Select(a_*. "lig1>4") & Select(a_*. "lig1<51")
Sum(Unique(Split(Sum(Field(a_*. "chains") ",") ",") sort) ",")
Sum(Unique(Split(Sum(Field(Mol(Select(a_*./ "psite") ) "chain") ",") ",") sort) ",")
Sum(Unique(Sarray(Name(a_*.) 1 4) sort) ",")
Sum(Unique(Split(Replace(Sum(Field(Select(a_*.* "lignm") "lignm") ",") "[^a-z0-9]" "." regexp) ".") !~ "" sort) ",")
msel = Select(a_*.* "lignm") show column Name(msel full) Field(msel "lignm") Sarray(Field(msel "ligsz") )
To show covalent modifiers of site residues:
Res(Next(Select(a_*./ "covmod" ) bond) & !Mol(Select(a_*./ "covmod" ) ) & !Select(a_*./ "ligand") )
To retrieve the name of master SwissProt sequence:
Name(Select(a_*.* "chain==A1") swiss)
To retrieve the SwissProt accession number:
s = Name(Select(a_*.* "chain==A1") swiss) Field(Namex($s) 1 " ")

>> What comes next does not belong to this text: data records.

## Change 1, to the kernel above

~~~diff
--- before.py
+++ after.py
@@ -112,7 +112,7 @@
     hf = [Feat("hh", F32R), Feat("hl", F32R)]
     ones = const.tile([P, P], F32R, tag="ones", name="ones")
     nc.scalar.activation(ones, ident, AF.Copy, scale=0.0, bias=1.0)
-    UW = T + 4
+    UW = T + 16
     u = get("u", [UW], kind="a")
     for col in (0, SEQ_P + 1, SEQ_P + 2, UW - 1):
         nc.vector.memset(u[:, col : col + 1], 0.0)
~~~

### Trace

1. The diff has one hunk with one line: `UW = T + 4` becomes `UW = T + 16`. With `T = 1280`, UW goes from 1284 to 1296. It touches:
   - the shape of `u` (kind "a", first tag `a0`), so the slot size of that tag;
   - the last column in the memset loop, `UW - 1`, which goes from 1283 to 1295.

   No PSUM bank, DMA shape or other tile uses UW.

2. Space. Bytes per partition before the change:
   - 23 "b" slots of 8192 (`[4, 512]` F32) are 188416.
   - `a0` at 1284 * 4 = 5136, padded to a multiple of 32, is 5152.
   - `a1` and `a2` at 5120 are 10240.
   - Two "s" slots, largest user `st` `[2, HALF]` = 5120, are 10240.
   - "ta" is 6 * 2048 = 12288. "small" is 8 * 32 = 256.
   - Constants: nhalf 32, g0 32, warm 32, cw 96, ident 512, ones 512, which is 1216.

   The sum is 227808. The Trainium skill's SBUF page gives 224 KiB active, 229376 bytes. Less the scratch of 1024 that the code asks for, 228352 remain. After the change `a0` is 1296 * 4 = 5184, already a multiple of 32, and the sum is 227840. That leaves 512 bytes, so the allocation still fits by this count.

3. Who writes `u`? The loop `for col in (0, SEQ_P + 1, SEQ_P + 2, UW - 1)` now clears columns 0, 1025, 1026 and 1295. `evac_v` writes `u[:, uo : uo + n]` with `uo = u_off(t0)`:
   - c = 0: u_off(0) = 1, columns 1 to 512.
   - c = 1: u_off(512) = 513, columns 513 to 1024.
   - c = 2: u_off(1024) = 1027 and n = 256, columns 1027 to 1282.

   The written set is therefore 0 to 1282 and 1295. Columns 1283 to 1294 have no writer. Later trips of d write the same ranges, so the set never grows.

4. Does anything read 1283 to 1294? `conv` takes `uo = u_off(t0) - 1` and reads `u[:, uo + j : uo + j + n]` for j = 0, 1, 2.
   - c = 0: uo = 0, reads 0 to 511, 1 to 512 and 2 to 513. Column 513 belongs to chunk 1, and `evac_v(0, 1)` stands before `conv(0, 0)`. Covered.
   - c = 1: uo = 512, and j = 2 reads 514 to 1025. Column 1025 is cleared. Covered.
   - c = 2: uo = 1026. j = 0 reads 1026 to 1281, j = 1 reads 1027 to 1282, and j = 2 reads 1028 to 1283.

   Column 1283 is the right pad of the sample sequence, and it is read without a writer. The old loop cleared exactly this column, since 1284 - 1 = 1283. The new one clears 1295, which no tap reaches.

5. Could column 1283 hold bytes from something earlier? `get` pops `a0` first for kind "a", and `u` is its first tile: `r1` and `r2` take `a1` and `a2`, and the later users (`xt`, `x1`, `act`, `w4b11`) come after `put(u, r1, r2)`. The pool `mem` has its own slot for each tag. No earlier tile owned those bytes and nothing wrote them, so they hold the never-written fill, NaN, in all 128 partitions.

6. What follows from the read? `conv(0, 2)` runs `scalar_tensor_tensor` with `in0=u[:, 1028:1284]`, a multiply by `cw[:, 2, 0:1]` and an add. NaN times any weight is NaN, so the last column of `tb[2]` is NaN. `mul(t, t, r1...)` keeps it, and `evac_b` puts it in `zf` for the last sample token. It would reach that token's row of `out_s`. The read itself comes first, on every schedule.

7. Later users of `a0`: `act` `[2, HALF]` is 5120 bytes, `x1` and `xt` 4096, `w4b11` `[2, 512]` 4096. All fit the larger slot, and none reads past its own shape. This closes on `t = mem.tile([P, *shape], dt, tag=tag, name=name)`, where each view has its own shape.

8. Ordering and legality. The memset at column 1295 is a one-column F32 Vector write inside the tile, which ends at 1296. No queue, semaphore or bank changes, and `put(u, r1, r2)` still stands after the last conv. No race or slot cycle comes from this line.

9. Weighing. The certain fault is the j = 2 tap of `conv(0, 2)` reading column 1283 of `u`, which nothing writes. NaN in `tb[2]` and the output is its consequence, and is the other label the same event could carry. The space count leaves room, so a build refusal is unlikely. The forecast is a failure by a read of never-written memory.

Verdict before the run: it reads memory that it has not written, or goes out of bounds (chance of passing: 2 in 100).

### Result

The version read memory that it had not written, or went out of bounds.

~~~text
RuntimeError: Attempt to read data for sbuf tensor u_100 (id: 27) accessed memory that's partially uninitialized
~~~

l_showResCodeInSelection = no S_lst = Unique(Field(Sarray(Select(a_*./ "psite==A1") residue) 2 "/") sort) sort number S_lst Sum(S_lst ",")
To show site consensus:
To select residues by the specified domain/region s_domain using information in the ENTRY header record:
use "SH2" to select SH2, SH2-like and extended SH2 domains/regions;
use "^SH2$" to select SH2 domain only
S_out = Split(ENTRY.protDomain "\n") I_out = Index(Field(S_out 5 "|") Replace(s_domain "([[*(+.+)?]])" "\\\\\\1" regexp) regexp all) Field(S_out[I_out] 5 "|") Select(a_*./ "domain~(^|*,)(" + Sum(Unique(Replace(Field(S_out[I_out] 1 "|") "[0-9]" "") + Field(S_out[I_out] 2 "|") sort) "|") + ")(,*|$)")
To retrieve the domain/region names for the specified residue selection rsel:
S_out = Split(ENTRY.protDomain "\n") Unique(Field(S_out[Index(S_out Replace(Sum(Replace(Unique(Split(Sum(Field(Select(Res(rsel) "domain") "domain") ",") ",") sort) "([AB]+)([RD]+.*$)" "^\\11\|\\2\|" regexp) "|") "^$" "-----" regexp) regexp all)] 5 "|") sort)
ICM family products support export of data in a variety of conventional formats including but not limited to:
ligsel = Mol(Select(Res(Select(a_*. "lig1") ) "ligand") ) group table chem Chemical(ligsel) "mol" Field(ligsel "lignm") "lignm" Name(ligsel object) "obnm" write table mol chem "chem.sdf"
write table separator="\t" header pocketMap "pocket.tsv"
Pocketome database is available online at http://pocketome.org . When using this server and/or this file, please cite:
Kufareva, I., Ilatovskiy, A.V. and Abagyan, R. (2012) Pocketome: an encyclopedia of small-molecule binding sites in 4D. Nucleic Acids Research, 2012 Jan; 40(1): D535–D540. PubMed 22080553.